Par-delà ce qui concerne les pro­prié­tés sémio­tiques, lin­guis­tiques et inter­pré­ta­tives dont pro­cèdent nos pen­sées, l’objectif du second volet de cette étude sera de mettre l’accent sur un biais cog­ni­tif très géné­ral et sys­té­ma­tique de l’esprit humain, qui ne pro­cède pas d’altérations sub­jec­tives ascen­dantes de la rai­son par nos expé­riences vécues, mais d’accommodations inverses affec­tant nos expé­riences empi­riques, par les rai­sons objec­tives qui s’y rap­portent. Le biais de la rai­son pro­cède pour moi d’une relec­ture des­cen­dante, par notre conscience rai­son­née, de nos expé­riences empi­riques. Par­mi les effets de la rai­son sur notre appré­cia­tion des choses et évé­ne­ments dont on parle et aux­quels on pense, ce que j’entends par le biais de la rai­son consiste à la base en quelque sorte à hypo­sta­sier les repré­sen­ta­tions concep­tuelles de notre conscience supé­rieure, à les réi­fier si l’on pré­fère, en vue de les arti­cu­ler aux appré­cia­tions caté­go­rielles qui nous viennent spon­ta­né­ment à l’esprit par nos expé­riences empi­riques. Le biais en ques­tion se mani­feste notam­ment par notre pro­pen­sion à relire men­ta­le­ment nos émo­tions comme des sen­ti­ments asso­ciés concep­tuel­le­ment à des rai­sons objec­ti­vables. Sou­vent inabou­tie en der­nier recours à mon sens, cette opé­ra­tion répond à un besoin irré­pres­sible de nos esprits de ratio­na­li­ser toute chose, y com­pris nos états internes issus des condi­tion­ne­ments incons­cients sur les­quels se fondent nos valeurs, dont les causes véri­tables res­tent géné­ra­le­ment hors de por­tée de notre introspection.

 

2. Sémioses, lan­gage et communication

Par-delà leurs attri­bu­tions bio­lo­giques, neu­ro­phy­sio­lo­giques, psy­cho­lo­giques ou autres, les opé­ra­tions de l’esprit véhi­culent des infor­ma­tions dont les pro­prié­tés sémio­tiques ou sémio­lo­giques consti­tuent l’essence ou le sub­strat, pour­rait-on dire, l’élément fon­da­teur, en quelque sorte.

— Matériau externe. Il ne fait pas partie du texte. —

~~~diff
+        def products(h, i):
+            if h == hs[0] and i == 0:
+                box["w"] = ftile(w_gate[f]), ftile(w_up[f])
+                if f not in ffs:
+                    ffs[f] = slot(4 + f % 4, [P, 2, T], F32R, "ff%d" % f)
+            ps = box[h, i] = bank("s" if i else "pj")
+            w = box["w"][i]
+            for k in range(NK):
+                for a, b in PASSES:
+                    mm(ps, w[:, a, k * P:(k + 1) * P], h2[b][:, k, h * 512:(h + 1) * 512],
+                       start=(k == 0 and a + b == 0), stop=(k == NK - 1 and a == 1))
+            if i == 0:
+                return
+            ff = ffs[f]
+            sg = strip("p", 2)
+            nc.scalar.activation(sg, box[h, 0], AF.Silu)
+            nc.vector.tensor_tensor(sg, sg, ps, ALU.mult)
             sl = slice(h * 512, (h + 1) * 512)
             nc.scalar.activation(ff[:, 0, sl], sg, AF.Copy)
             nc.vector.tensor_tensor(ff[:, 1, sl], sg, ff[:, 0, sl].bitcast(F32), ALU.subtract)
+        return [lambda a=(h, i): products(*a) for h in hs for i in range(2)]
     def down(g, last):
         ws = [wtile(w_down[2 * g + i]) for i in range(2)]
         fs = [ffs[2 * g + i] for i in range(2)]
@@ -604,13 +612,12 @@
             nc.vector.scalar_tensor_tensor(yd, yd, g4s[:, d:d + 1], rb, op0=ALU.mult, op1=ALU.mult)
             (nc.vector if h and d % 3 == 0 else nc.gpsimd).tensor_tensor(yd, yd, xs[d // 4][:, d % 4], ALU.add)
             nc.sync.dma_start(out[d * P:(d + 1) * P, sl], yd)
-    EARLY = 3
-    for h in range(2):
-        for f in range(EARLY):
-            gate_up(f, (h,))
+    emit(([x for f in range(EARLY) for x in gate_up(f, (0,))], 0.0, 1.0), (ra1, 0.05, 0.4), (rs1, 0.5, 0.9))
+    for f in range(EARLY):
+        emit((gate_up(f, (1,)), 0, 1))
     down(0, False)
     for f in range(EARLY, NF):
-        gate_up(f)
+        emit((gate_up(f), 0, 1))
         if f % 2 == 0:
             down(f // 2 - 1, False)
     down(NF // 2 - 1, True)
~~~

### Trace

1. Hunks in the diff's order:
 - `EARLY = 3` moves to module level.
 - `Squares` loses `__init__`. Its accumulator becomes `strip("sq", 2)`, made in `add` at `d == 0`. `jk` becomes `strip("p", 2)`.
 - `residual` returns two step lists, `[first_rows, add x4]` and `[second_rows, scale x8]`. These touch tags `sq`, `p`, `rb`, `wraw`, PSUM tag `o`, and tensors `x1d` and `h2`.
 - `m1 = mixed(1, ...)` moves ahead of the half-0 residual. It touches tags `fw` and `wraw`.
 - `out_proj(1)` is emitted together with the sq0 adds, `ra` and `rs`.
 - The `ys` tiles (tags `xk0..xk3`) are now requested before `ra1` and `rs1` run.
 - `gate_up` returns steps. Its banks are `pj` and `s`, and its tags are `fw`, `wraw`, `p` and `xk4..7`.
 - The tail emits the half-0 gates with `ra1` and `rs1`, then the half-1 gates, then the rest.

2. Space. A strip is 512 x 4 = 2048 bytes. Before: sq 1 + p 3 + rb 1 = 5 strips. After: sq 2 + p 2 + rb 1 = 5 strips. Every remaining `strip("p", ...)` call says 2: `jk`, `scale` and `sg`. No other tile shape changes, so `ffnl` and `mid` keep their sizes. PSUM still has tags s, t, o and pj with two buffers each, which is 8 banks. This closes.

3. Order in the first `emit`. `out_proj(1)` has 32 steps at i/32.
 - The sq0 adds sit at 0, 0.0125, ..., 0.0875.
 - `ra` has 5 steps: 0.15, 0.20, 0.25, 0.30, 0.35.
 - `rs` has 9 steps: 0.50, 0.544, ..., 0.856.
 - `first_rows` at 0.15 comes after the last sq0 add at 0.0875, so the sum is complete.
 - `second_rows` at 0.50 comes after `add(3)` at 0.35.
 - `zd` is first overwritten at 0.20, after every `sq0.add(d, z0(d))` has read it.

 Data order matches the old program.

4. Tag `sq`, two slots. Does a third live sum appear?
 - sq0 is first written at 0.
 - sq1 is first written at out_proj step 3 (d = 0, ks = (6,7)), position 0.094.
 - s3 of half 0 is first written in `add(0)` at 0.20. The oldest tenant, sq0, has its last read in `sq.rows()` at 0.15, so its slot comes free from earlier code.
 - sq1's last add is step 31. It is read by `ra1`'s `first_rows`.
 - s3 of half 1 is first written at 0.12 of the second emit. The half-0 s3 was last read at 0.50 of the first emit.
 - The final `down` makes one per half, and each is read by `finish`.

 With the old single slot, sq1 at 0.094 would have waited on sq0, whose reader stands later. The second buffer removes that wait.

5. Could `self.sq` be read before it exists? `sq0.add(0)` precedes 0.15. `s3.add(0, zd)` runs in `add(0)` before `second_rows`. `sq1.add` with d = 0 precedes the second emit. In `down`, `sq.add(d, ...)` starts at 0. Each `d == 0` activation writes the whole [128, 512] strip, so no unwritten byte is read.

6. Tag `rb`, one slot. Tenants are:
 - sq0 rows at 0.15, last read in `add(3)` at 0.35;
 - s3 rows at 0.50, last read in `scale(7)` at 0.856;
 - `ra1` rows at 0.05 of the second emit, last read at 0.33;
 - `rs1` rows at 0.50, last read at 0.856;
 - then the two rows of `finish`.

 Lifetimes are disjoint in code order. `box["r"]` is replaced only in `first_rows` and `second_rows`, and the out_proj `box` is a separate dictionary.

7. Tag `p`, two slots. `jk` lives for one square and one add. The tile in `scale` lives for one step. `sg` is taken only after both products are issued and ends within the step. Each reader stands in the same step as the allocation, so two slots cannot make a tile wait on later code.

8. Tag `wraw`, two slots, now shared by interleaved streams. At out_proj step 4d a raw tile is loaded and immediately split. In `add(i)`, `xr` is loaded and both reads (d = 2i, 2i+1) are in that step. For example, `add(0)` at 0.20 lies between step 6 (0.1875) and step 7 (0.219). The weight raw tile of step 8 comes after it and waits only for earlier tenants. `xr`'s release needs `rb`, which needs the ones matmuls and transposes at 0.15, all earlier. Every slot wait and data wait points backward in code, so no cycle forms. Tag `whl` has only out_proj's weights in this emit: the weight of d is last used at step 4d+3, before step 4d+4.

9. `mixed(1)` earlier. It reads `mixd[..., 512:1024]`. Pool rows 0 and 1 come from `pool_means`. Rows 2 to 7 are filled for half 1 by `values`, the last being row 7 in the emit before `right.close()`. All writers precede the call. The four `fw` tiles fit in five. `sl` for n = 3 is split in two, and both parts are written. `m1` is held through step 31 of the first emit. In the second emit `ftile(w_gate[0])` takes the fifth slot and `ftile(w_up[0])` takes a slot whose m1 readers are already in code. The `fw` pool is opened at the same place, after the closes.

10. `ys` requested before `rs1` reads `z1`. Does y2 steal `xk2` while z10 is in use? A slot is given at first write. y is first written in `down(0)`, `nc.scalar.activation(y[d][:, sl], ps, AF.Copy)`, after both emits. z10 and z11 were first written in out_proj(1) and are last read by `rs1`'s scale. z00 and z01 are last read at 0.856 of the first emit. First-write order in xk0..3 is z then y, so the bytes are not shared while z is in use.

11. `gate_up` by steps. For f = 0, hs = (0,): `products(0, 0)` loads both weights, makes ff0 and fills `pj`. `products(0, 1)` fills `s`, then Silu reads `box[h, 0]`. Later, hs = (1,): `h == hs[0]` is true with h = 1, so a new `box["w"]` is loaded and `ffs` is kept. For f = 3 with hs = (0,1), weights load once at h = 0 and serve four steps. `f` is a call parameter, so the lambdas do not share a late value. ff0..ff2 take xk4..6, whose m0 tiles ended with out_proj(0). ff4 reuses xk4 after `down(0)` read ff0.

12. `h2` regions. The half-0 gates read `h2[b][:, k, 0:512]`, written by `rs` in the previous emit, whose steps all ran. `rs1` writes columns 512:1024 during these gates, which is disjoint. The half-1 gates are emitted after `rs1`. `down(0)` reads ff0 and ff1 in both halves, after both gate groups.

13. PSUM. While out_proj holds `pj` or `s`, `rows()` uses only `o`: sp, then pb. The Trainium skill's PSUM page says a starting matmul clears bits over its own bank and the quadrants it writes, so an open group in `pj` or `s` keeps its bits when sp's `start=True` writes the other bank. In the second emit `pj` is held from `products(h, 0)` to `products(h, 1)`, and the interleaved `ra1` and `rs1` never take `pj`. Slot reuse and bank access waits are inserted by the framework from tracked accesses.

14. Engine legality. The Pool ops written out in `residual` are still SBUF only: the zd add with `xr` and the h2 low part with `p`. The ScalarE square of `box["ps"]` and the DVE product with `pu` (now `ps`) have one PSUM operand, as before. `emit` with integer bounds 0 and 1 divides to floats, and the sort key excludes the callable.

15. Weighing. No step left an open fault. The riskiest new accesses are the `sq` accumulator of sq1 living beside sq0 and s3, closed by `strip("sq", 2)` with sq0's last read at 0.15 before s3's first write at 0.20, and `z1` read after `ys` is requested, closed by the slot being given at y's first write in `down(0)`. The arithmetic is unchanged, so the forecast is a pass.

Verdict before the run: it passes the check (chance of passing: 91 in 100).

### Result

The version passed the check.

La notion de sémiose se rap­porte aux opé­ra­tions de l’esprit sous l’angle de leur fonc­tion pro­duc­tive de sens, par le moyen de dif­fé­rents signes ou signaux non seule­ment de l’esprit, mais du lan­gage et de la com­mu­ni­ca­tion. La cir­cu­la­tion du sens par sémiose se pro­page ini­tia­le­ment par des signaux élec­tro­chi­miques por­teurs d’informations synap­tiques entre les neu­rones, pour rayon­ner ensuite dans les cir­cuits sen­so­riels et entre les niveaux de l’esprit, jusque dans le lan­gage et la com­mu­ni­ca­tion, sous la forme de sémioses que nous dirons inter­pré­ta­tives (vs sen­so­rielles) à l’arrivée.[6]Voir à ce sujet l’ouvrage du Groupe μ (2015), de Fran­cis Ede­line et Jean-Marie Klin­ken­berg, en par­ti­cu­lier leur dis­tinc­tion entre sémioses « courtes » (sen­so­ri­mo­trices et incons­cientes) et sémioses « longues » (inter­pré­ta­tives et conscientes). La suite de cette étude aura pour objec­tif d’explorer plus avant les opé­ra­tions de l’esprit dont il a été ques­tion pré­cé­dem­ment, sous l’angle désor­mais des enjeux sémio­tiques, lin­guis­tiques et fina­le­ment inter­pré­ta­tifs qui s’y rap­portent. Quelques pré­ci­sions sémio­tiques élé­men­taires ne seront pas inutiles avant de poursuivre.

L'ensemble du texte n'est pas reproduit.